When I think over all the time I knew Val, it seems that this moment was the most astonishing and rewarding thing she ever gave me. It was so unexpected; my own feelings were so completely unprecedented that I wondered where they had been all my life. It was not only the music. She played wonderfully, but wonderfully for a thirteen-year-old only. I can’t say even now whether she was a child prodigy, for at the time I had no way of judging. All I knew was that hearing the music was like seeing the ocean for the first time, or suddenly realizing there was a sky, or catching the first glimpse of New York from the top of a skyscraper. It was the first wash of beauty, and with it came a strange and unexpected insight into myself and all other human beings, unformed thoughts that shocked me with their importance. I believe it was the first time I ever felt any real connection with the human race. For a moment, I was no longer different; Val had done that for me.
She finished the first piece, which had been wild and wonderful, and then, as though to show me the other side of the picture, she played one that sounded both complicated and childish at the same time. I didn’t like it half as well, and felt disappointed.
“It’s Mozart’s ‘Turkish March,’” she said, when she’d finished. “Cough medicine music, Drago says. It’s good for you. Stupid, isn’t it?” And she tinkled on with something else. She was thoroughly enjoying herself, now. She didn’t bother to finish anything, but just played a bit here and a bit there, her favorite parts, all tantalizing and incomplete. I stood beside her, watching her fingers on the keys; white child’s fingers, with dirty nails, but very strong-looking. Finally she stopped and looked up at me, as though for approval.
“I think it’s beautiful,” I said. I meant more than that; she had completely captivated me. I was her friend forever, if only she would play for me again. And looking at her, I suddenly realized that she needed me.
Emma appeared in the doorway.
“Good, Val,” she said. “But I like to hear you play the things through. Just playing your favorite parts is like only eating the dessert. It is a discipline you must learn.” She turned to me. “She charms us with music, this child. When Charles is working and I am in my room reading or sewing, and when this little one plays, we stop everything and listen. She has more power than she knows.” Val was picking at the piano with one finger.

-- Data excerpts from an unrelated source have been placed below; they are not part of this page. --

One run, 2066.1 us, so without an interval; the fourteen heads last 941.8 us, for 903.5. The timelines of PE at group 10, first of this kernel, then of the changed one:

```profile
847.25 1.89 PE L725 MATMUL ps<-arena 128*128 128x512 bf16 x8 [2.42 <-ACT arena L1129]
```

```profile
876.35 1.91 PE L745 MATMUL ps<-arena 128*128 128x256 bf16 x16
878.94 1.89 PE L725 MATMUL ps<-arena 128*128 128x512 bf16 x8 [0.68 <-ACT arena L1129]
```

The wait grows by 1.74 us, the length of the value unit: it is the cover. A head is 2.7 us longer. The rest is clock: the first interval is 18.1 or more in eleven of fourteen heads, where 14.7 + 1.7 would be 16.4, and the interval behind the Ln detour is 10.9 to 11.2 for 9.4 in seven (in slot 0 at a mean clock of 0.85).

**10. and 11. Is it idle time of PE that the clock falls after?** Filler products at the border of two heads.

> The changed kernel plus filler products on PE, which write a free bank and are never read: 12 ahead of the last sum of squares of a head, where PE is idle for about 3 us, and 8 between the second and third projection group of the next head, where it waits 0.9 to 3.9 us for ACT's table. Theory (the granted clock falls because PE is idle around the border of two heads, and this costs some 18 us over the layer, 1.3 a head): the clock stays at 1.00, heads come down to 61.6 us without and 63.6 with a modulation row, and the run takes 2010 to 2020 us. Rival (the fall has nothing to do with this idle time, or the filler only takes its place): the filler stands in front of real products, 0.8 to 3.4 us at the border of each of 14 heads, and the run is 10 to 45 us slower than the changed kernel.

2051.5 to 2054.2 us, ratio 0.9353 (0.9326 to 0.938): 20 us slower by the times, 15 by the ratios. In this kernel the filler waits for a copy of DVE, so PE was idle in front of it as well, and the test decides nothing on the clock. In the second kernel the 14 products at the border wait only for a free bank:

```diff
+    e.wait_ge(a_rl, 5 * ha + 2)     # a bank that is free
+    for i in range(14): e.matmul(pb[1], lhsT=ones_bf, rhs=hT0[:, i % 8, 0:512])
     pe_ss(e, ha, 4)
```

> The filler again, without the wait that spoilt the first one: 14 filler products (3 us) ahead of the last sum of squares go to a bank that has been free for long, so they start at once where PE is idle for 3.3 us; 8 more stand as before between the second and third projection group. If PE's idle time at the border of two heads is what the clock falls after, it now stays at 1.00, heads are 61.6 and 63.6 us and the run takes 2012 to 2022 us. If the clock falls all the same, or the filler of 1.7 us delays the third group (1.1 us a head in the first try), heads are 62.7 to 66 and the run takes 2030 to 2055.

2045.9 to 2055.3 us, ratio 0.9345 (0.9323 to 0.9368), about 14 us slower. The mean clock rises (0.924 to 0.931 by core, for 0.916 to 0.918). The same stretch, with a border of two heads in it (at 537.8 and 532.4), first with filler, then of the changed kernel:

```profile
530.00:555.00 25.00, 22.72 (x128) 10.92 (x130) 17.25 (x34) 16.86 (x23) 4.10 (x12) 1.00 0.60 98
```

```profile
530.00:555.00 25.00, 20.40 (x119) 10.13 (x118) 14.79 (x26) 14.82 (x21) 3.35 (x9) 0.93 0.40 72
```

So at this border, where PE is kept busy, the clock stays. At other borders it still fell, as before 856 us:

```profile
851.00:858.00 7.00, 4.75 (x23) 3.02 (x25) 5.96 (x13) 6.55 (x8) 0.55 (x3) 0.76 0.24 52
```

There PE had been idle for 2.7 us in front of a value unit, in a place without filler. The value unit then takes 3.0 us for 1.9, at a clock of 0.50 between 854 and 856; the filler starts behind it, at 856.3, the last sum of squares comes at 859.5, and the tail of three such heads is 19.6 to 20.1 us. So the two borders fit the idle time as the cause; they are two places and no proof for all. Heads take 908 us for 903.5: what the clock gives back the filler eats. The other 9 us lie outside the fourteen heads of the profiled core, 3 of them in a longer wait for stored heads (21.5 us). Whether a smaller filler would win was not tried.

“As soon as I learn discipline,” Val said, waving her arms in imitation of Mr. Drago. “I must suffer and be disciplined all at once!” she said, mimicking a tortured music teacher, and we laughed. “Come on,” Val said. “Have you ever wandered around the Village? No, of course you haven’t. Let’s go out.”
The spell was broken, and we hurried about for our coats. I told the Hamblers good-by since I had said I would be home by five. Charles shook my hand and bowed, saying it had been an honor to have me, and Emma said I was a nice girl and a good influence and to come back soon. Val ran about collecting her tennis balls and notebooks, which she stuffed about her person.

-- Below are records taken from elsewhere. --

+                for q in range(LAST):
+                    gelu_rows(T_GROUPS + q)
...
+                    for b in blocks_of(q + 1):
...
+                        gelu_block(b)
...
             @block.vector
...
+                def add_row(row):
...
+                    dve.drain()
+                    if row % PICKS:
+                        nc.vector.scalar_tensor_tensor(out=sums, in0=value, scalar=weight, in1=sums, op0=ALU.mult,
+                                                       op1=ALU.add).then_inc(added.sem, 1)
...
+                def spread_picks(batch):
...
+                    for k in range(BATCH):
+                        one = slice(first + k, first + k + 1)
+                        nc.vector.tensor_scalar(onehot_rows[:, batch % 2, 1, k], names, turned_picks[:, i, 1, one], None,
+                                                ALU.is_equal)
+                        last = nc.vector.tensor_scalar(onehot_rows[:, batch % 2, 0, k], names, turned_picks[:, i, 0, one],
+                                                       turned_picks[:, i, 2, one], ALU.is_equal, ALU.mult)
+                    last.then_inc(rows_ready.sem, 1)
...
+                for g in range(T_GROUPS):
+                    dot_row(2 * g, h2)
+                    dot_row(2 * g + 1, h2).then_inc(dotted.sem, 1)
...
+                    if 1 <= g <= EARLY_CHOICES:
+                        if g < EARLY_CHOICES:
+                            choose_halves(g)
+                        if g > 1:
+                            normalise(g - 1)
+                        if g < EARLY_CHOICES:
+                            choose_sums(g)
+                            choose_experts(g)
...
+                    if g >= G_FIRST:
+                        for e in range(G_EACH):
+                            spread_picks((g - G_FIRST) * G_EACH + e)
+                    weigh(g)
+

Just before we left, Val said she had to get her mittens from Emma’s closet. I followed her in there, and as she burrowed through the clothes and shoes, I began to read the titles of the books in a small wooden bookcase. They all seemed to be by three authors, Freud, Jung and Adler. Val emerged from the closet with the mittens and saw me looking at them.
“The big three,” she said. “Emma’s a bug on the stuff.” I heard Emma laugh from the hallway.
“Val is always teasing me,” she said. “It is my hobby. Jung is a fellow-countryman, and I keep my loyalty.”
That was all, and we were out the door. I looked at Val’s face in the shadow of the areaway, and if there was a look of fear there, it quickly disappeared. We went out into the glorious cold afternoon, and with a sudden burst of freedom started running at top speed up the street toward Washington Square.